The battery won't spin and lose all charge, it has a breaker mechanism that will stop it similar to how seatbelts work, it gets stuck if it pulls too hard. This is to prevent damaging a circuit if you forget resistors.
Of course this is a model of how electricity should work, but it is still useful and they document the differences from "real" electricity decently in the books.
In any case its a super fun toy and I highly recommend getting it!
Each element and connector are actually equivalents of circuit loops that are spliced together when you are connecting them.
So a spinotronics diode works more like a loop of "diode wire" out of which you can make multiple diodes by splicing other connectors and elements into it.
That's why you can make FULL BRIDGE RECTIFIER with just two spinotronic "diodes".
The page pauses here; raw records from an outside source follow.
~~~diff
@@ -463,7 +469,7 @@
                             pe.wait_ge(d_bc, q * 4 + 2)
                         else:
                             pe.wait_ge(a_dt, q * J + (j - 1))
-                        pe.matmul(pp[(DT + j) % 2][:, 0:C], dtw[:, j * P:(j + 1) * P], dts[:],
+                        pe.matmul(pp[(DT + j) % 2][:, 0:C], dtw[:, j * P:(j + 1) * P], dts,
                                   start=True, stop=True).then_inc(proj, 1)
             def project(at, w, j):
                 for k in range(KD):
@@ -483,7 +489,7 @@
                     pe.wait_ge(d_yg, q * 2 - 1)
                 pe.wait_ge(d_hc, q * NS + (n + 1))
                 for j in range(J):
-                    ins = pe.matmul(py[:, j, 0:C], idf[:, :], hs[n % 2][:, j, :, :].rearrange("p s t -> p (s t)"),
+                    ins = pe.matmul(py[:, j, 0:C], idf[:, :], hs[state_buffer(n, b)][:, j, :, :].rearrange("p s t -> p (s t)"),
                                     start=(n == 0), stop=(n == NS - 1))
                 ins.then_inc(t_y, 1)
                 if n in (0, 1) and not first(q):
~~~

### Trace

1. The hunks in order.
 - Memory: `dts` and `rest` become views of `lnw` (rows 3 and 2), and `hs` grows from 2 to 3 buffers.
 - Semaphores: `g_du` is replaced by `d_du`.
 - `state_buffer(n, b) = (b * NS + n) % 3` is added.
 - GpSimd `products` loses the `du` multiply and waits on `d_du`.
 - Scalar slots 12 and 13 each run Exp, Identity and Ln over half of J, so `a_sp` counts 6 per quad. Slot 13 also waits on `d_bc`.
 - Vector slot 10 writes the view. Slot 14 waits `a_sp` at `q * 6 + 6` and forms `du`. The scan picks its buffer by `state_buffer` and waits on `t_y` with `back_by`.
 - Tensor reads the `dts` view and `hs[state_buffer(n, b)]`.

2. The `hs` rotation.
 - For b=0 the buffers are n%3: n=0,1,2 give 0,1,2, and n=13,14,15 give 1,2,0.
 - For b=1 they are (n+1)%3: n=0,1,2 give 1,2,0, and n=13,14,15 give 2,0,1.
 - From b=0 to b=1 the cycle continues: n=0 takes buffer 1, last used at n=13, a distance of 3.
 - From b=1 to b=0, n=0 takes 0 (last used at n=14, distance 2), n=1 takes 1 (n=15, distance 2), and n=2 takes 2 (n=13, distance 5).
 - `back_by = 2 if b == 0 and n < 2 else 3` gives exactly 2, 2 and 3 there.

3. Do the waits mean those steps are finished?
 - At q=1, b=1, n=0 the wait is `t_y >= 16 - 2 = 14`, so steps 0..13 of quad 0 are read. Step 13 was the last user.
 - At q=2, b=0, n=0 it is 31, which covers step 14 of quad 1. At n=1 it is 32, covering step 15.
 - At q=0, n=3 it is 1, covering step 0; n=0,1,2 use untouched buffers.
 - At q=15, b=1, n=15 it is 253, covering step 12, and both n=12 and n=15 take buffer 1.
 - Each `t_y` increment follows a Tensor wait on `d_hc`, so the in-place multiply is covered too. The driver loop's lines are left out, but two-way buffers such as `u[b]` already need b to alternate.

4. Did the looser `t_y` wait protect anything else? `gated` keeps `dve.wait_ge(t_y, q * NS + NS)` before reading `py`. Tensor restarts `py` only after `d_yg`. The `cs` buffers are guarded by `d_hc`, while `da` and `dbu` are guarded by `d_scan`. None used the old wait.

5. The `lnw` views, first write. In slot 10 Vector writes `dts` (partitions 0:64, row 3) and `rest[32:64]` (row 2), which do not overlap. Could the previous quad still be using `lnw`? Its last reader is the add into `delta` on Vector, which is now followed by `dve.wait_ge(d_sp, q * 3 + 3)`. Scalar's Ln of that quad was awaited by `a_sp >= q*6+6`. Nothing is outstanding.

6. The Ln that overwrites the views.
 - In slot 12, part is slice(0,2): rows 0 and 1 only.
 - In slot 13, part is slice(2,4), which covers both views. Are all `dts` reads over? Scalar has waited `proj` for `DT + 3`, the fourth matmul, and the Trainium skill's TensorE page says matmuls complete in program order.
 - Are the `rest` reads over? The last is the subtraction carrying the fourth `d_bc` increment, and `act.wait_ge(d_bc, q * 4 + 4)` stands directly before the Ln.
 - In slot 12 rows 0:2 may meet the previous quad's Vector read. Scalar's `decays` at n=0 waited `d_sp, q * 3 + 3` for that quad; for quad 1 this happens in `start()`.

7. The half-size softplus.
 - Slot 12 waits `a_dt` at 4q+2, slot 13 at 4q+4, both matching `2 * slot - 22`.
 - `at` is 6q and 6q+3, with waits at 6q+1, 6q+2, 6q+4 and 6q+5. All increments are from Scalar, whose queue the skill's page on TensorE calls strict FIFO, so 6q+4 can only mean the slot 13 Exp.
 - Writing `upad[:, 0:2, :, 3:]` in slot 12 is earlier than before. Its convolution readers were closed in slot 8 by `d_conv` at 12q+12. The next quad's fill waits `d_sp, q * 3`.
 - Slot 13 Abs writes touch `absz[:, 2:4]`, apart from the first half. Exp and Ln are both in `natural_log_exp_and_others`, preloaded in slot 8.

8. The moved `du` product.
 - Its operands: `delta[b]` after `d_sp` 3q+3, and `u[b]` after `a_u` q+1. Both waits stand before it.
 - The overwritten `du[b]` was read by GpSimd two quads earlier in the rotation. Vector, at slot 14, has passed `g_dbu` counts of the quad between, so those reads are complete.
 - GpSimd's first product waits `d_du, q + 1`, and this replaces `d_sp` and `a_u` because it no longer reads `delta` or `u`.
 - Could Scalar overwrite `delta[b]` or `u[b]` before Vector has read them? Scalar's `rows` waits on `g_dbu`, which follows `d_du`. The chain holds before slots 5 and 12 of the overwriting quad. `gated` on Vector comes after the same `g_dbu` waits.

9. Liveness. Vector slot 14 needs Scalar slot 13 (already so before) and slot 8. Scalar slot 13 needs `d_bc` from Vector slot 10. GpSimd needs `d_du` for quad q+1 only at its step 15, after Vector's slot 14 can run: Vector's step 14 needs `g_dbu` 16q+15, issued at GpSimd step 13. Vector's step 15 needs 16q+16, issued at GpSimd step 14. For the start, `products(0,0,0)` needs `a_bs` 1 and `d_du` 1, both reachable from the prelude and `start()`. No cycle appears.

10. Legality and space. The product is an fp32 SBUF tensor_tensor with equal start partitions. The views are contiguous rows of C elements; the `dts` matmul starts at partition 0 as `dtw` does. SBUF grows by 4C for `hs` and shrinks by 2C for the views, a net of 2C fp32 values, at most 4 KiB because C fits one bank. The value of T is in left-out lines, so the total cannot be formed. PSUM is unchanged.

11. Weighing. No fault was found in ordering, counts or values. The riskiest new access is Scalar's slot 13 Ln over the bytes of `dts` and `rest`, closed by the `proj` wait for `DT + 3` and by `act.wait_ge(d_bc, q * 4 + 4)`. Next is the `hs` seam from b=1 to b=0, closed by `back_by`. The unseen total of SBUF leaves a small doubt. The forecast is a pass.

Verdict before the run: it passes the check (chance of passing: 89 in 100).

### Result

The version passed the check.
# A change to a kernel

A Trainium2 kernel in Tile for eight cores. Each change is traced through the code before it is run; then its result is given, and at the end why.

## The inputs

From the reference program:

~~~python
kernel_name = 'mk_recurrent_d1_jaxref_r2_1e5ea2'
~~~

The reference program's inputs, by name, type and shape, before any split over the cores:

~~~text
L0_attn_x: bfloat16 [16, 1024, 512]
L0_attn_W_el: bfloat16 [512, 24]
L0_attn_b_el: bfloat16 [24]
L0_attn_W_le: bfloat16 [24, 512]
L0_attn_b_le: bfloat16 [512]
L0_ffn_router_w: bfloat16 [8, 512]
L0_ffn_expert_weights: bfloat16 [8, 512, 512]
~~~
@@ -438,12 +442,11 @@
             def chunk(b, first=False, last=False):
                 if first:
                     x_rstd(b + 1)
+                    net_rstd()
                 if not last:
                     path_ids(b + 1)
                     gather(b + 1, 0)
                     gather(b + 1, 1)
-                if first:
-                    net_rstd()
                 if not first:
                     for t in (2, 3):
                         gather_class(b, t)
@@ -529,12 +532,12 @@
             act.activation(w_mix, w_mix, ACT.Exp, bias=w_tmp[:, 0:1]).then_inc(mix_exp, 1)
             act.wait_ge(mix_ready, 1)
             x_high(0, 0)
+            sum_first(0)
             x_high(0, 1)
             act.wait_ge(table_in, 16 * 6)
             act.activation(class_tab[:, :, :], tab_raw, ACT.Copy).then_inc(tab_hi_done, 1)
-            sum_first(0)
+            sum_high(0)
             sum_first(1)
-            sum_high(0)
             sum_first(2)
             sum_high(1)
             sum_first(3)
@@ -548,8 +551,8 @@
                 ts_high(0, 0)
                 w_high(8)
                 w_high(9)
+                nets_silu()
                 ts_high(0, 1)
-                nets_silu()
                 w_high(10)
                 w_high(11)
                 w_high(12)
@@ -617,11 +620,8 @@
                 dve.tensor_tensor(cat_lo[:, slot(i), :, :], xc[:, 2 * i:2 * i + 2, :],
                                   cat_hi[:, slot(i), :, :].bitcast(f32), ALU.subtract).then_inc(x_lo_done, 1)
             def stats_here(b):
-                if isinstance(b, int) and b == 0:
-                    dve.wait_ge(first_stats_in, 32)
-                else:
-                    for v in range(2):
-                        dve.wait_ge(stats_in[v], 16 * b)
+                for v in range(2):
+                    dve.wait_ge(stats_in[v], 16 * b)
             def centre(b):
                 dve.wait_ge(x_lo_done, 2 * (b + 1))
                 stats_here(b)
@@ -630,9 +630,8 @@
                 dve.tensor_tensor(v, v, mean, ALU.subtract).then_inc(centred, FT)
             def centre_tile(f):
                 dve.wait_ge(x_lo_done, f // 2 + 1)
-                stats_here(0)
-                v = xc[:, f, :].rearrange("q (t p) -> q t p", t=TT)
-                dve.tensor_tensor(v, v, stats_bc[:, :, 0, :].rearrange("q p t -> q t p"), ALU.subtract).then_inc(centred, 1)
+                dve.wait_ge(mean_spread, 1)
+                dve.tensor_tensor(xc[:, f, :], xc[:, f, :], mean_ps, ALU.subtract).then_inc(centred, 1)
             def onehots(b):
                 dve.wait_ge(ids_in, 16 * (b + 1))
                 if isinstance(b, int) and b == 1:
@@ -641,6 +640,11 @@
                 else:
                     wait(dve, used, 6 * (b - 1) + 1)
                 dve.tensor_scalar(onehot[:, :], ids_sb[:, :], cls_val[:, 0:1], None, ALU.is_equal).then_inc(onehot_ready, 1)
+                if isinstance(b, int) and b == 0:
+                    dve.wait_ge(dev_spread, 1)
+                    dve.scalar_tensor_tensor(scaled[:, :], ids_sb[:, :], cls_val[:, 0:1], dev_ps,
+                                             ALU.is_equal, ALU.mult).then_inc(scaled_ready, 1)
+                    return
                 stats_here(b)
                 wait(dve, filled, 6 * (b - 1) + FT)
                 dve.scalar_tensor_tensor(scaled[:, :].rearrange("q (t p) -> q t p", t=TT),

> Unlike an ordinary metallic conductor, whose resistance decreases gradually as its temperature is lowered even down to near absolute zero, a superconductor has a characteristic critical temperature below which the resistance drops abruptly to zero. [1][2] An electric current through a loop of superconducting wire can persist indefinitely with no power source.
FWIU, an electric current pattern described as EM hertz waves (e.g. as sinusoids) is practically persisted at Lagrangian points and in nonterminal, non-intersecting Lorentz curve paths at least?
IRL electronic components waste energy as heat like steaming, over-pressurized water towers. And erasing bits releases heat instead of dropping the 1 onto the negative or ground "return path"
I agree that Spintronics is a great game for mechanical circuits, which are in certain sufficient ways like electronic circuits, which can't persist qubits for any reasonable unit of time.
I can shout great analogies at my team all day long and they will just roll their eyes
But the moment I toss one out there that's terrible, they give me a dozen better ones back, and I win because I got them to swallow thing I was sugarcoating with analogy
So you are saying it is as if cat herding potentially exists to create a binary appreciation fallacy for set-theoretical classification of analogies? Mind blown.
I have lost 4+ hours to playing with Act 1.
Highly recommend purchasing if this even remotely interests you!
There is a free browser based simulator where you can experiment, too: https://upperstory.com/spintronics/simulator/